没想到,她正泪眼朦胧的蹲在哥哥身边,低头反思时,手中拉着的哥哥手指忽然动了下,捏了捏她小小的手指头,把苏糯糯吓了一跳。
她急急忙忙抬头望过去,只见哥哥清俊的面容依旧苍白,没有一丝血色,双目紧紧阖上,没有一丁点睁开动弹的样子。
霍老夫人关心地立在祠堂正中央,让人过来探望,“乘风怎么样了?”
苏糯糯转转小脑袋,看看老夫人,又看看不远处的爸爸,悄悄屏住了呼吸,不自觉间握紧了哥哥的手。
怕他们发现端倪。
原来……哥哥装晕呐!
“没、没事吧?”
她奶乎乎的声调拐了弯微微颤,用小小的身体奋力帮哥哥挡住,就差把板子也盖在哥哥脸上,帮他全遮挡上。
霍老夫人让人去请医生来,顺便找了两个年轻力壮的佣人把霍乘风抬回房间。忙完这一通,她才歇了一口气,正正经经将苏糯糯招到面前来。
霍老夫人两鬓微白,古板严肃,这几年自从霍老先生过世后,越发深居简出,不问世事。
却是想不到,这位在外人眼里古板严厉、一心礼佛的奶奶,居然一见苏糯糯就心生喜欢。她平日里不理俗事,但是对孩子之事还甚是关心。
早先,霍奶奶就知道了这几年二儿子霍黎城的心事,看着儿子经常四处出差,视察大江南北,走遍千山万水,就只为了寻找到心上人苏苑的艰辛。
她心疼地守在霍家的小佛堂前,默默为儿子和儿媳念过好几卷经书祈福。
这几年,她都失望了,觉得苏苑和自己儿子没福气,想劝劝霍黎城放手。
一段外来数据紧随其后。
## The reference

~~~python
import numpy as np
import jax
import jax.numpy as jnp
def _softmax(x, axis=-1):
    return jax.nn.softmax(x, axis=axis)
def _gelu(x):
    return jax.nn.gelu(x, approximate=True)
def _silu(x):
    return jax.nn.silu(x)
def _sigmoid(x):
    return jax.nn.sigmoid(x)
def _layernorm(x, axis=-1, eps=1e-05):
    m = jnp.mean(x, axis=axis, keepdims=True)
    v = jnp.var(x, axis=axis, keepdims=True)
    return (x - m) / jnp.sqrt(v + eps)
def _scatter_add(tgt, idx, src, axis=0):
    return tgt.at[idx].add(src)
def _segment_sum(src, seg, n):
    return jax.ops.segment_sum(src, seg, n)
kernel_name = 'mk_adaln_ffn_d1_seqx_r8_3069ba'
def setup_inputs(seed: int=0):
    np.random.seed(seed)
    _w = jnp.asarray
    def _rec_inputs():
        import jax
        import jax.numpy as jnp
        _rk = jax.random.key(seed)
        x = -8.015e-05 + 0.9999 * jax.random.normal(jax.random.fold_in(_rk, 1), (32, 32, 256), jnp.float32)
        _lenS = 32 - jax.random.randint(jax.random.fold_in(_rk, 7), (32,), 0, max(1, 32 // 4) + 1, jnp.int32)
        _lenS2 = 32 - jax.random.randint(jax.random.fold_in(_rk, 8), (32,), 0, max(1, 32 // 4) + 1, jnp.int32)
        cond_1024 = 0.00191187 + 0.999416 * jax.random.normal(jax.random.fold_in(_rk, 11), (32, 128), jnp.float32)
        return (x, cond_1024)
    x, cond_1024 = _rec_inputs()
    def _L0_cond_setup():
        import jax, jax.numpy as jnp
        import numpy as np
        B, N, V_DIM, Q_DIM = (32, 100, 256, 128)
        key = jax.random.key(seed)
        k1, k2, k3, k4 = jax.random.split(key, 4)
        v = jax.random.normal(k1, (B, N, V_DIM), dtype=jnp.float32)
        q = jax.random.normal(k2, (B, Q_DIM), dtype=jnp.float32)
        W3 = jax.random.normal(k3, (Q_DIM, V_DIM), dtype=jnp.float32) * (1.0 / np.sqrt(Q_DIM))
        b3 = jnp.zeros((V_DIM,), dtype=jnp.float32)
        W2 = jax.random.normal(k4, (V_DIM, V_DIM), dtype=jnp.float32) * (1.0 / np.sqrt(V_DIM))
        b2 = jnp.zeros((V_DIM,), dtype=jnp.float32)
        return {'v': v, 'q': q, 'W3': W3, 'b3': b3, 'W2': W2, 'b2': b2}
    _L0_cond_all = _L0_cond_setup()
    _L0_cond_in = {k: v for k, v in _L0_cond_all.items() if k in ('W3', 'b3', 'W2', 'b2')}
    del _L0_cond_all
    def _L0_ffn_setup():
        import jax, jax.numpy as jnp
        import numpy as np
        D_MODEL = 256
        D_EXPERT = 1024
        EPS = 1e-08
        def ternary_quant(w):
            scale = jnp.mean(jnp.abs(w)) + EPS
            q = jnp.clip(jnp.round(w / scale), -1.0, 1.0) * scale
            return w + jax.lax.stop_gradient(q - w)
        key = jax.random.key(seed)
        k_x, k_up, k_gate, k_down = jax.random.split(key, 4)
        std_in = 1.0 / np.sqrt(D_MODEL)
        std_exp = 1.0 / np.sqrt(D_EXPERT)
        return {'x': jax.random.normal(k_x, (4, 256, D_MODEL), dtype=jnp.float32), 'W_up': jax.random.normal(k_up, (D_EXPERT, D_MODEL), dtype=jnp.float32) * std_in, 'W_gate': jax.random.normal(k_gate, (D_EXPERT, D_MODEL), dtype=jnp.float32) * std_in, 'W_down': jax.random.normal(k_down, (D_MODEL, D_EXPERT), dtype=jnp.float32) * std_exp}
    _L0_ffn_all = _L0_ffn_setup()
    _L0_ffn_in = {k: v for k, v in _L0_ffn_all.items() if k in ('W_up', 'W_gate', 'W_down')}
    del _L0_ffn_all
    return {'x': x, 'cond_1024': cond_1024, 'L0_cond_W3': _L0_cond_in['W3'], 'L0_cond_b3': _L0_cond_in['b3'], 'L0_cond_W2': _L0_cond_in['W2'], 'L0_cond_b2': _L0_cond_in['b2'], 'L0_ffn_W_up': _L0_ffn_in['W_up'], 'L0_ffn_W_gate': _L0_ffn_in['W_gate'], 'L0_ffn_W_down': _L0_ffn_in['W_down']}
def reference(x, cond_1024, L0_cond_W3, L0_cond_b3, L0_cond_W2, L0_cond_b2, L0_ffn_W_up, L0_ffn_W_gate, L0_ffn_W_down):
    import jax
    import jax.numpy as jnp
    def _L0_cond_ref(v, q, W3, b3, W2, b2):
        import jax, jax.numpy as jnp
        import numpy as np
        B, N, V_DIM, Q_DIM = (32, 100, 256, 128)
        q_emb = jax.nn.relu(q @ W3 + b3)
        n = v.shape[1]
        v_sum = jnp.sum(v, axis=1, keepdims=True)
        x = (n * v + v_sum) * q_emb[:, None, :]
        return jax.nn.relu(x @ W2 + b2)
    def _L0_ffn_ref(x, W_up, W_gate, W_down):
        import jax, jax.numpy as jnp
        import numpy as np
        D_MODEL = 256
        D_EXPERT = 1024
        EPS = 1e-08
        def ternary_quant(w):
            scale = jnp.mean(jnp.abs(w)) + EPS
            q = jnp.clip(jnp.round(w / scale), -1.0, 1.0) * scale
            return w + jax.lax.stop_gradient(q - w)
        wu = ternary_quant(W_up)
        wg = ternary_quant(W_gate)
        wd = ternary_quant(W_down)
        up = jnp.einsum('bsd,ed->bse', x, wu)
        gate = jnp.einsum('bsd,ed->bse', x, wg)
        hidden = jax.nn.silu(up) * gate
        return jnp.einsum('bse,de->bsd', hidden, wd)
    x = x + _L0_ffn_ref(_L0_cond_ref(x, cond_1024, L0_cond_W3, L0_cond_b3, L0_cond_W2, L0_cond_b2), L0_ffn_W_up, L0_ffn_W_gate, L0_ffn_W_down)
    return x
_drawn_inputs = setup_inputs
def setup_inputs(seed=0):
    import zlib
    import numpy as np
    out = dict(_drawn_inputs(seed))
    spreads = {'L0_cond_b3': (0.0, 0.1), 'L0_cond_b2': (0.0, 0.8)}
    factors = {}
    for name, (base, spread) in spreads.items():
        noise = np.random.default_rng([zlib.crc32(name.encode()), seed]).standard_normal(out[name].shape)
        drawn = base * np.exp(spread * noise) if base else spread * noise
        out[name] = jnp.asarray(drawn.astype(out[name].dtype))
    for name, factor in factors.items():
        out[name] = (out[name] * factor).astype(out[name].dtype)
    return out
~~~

万万没想到,峰回路转,昨晚竟然意外接到了儿子的电话。
他从偏远乡下的苏家村传来消息,说了苏苑过世和留下他们女儿苏糯糯的种种事情,要把三岁的小姑娘给带回来。
一整夜,霍老夫人就彻夜辗转难眠。她半夜起身,亲自在佛前念经。
现在,霍老夫人拿着佛珠,拄着拐杖,正坐在祠堂中央,亲眼看着软软糯糯的小姑娘站在自己面前,只望见一眼,就天然奇妙地入了她的眼缘。
这合该就是她的娇娇小孙女。
早就应该回霍家来了。
霍黎城难得耐心介绍:“糯糯,这是奶奶。”
苏糯糯奶声奶气的小奶音,认认真真地问好:“奶奶好。”
霍老夫人不住地点头,她拄着拐杖,身体不便,还是尽力张开了一个大大年迈温暖的怀抱,将小孙女揽到了怀里。
“好孙女,以后这就是你的家。”
这样好的心意,显然是对她喜欢极了。